LOW AFFINITY SUPERPHOSPHORYLATION OF THE NA,K-ATPASE BY ATP

Pre-steady-state phosphorylation of purified Na,K-ATPase from red outer medulla of pig kidney was studied at 25-degrees-C and an ample range of [tau-P-32]ATP concentrations. At 10-mu-M ATP phosphorylation followed simple exponential kinetics reaching after 40 ms a steady level of 0.76 +/- 0.04 nmol of P/mg of protein with k(app) = 73.0 +/- 6.5 s-1. At 500-mu-M ATP the time course of phosphorylation changed drastically, since the phosphoenzyme reached a level two to four times higher at a much higher rate (k(app) greater-than-or-equal-to 370 s-1) and in about 40 ms dropped to the same steady level as with 10-mu-M ATP. This superphosphorylation was not observed in Na,K-ATPase undergoing turnover in a medium with Mg2+, Na+, and ATP, suggesting that it required the enzyme to be at rest.
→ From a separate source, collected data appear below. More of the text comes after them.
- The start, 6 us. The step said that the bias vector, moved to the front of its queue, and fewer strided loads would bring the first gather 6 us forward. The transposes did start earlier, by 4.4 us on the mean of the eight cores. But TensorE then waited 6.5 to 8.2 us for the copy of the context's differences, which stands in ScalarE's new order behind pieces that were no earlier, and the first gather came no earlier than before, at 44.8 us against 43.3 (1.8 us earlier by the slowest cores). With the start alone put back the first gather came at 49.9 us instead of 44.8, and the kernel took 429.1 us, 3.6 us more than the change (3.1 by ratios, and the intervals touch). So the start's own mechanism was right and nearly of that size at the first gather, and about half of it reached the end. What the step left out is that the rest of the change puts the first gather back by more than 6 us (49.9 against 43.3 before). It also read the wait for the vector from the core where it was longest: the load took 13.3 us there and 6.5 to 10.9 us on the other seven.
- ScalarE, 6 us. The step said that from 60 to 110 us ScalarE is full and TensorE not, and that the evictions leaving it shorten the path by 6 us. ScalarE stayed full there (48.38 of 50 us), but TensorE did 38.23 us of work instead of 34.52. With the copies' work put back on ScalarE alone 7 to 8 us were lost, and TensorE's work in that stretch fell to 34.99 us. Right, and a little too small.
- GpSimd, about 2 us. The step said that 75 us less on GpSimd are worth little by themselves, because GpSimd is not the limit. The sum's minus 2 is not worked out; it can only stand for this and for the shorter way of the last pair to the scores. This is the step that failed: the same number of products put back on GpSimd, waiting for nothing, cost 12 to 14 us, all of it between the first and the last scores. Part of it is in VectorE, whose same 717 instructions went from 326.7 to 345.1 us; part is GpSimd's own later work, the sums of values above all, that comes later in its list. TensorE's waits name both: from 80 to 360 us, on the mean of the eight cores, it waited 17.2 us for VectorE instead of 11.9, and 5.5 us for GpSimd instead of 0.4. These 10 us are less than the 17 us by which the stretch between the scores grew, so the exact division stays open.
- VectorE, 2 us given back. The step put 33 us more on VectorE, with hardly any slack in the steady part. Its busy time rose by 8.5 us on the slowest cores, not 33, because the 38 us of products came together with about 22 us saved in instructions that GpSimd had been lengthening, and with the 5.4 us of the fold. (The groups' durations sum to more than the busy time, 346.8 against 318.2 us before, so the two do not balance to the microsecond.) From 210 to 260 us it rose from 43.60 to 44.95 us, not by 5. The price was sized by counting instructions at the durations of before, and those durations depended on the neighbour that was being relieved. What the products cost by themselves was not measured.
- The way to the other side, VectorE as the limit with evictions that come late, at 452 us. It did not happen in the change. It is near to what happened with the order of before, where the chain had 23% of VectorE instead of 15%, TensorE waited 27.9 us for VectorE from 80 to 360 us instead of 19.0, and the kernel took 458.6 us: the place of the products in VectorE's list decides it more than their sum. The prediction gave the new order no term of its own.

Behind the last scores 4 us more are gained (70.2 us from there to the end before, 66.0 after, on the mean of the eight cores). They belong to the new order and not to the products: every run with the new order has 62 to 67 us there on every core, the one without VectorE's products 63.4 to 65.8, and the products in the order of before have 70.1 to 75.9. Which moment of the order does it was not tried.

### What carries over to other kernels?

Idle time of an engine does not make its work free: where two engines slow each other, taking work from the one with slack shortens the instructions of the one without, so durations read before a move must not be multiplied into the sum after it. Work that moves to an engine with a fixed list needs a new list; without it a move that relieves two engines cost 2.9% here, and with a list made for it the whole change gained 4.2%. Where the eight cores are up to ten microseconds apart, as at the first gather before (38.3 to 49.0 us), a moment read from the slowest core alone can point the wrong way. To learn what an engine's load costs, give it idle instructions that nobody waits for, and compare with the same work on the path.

Superphosphorylation depended on Mg2+ and Na+ and was fully inhibited by ouabain and FITC. After denaturation the phosphoenzyme made by superphosphorylation had the electrophoretic mobility of the alpha-subunit of the Na,K-ATPase, and its hydrolysis was accelerated by hydroxylamine. On a molar basis, the stoichiometry of phosphate per ouabain bound was 2.40 +/- 0.60 after phosphorylation with 1000-mu-M ATP. The results are consistent with the idea that under proper conditions every functional Na,K-ATPase unit can accept two, or more, phosphates of rapid turnover from ATP.